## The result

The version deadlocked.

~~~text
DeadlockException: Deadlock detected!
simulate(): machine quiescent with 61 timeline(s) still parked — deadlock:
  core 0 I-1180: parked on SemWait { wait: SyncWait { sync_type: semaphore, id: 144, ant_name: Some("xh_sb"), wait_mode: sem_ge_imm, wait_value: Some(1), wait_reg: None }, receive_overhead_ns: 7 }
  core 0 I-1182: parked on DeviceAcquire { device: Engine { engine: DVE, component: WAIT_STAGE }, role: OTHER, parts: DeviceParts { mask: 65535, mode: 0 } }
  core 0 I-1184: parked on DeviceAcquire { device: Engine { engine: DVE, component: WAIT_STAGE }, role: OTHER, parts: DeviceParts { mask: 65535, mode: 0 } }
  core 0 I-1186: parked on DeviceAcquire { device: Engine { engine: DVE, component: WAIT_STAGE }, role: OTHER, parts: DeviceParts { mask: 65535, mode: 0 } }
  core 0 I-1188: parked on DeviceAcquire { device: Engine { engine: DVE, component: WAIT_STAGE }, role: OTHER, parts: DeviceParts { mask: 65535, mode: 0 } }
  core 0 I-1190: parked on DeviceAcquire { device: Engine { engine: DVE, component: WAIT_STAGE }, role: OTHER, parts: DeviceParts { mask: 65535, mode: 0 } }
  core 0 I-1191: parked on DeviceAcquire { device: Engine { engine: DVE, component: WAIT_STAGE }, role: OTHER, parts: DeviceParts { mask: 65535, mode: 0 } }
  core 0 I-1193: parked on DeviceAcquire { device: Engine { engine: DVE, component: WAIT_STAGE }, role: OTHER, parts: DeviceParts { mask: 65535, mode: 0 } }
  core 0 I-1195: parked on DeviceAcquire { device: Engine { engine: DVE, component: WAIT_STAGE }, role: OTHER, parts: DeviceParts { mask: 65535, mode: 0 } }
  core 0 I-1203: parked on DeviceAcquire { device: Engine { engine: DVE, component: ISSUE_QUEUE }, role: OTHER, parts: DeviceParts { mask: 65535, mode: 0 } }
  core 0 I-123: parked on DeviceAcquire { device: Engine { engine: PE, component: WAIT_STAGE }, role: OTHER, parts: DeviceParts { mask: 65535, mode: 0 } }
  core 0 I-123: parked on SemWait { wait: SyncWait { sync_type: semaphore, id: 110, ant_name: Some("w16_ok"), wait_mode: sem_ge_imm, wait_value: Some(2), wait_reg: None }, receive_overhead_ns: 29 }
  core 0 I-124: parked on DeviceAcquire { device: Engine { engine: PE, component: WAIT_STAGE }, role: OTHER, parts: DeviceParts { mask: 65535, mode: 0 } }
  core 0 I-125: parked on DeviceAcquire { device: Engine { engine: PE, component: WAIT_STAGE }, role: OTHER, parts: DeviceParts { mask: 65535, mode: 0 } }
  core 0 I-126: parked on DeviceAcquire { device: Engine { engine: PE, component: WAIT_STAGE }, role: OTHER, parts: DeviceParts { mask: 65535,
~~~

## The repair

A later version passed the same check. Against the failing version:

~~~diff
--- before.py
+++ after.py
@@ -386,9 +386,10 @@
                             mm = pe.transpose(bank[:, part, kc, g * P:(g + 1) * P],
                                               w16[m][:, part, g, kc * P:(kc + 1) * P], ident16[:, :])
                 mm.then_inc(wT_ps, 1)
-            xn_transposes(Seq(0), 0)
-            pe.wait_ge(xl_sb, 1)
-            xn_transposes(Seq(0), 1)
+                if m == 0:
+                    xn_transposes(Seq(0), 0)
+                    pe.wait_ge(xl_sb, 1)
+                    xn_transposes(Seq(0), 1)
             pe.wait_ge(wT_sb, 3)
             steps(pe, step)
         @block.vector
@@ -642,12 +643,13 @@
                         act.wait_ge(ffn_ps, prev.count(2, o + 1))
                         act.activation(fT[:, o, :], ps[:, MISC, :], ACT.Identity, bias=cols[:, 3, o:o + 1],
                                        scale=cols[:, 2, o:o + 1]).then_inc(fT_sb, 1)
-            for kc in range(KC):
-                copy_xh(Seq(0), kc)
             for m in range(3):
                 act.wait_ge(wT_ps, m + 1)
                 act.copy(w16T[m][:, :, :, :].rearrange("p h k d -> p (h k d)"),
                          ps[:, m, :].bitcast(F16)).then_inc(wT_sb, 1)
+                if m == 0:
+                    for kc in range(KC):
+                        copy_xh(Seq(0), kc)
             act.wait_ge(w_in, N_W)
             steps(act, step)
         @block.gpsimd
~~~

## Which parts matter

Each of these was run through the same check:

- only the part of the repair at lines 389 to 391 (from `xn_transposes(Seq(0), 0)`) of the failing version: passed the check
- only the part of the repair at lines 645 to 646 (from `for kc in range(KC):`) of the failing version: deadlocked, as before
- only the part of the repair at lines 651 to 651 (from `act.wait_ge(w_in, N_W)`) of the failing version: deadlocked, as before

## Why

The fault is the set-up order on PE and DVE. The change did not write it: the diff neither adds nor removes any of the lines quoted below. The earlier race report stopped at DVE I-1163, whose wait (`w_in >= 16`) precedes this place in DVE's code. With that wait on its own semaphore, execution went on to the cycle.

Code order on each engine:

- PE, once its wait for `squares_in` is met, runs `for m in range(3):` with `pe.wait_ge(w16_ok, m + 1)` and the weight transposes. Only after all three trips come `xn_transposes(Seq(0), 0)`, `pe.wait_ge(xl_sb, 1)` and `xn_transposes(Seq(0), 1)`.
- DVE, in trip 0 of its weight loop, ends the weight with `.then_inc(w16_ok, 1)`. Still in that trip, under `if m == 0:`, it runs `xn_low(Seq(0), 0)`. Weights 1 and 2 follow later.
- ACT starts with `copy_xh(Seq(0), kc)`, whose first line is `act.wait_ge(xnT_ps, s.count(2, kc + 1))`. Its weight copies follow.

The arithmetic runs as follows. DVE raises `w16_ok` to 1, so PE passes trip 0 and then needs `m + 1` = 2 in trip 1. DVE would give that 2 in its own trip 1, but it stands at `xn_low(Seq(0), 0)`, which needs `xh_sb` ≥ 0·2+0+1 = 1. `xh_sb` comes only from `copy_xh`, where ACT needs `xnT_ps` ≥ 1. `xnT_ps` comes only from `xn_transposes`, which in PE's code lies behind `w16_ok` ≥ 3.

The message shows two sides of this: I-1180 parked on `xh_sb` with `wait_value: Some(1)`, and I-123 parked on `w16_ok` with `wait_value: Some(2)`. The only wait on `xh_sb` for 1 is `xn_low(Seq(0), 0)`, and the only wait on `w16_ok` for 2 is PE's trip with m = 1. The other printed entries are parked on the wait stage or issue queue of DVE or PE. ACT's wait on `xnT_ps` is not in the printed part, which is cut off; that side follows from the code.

# Exercise directions
Working from the records above, find how many lines contain the string "SyncWait" and answer with the bare number.

# Completed exercise
2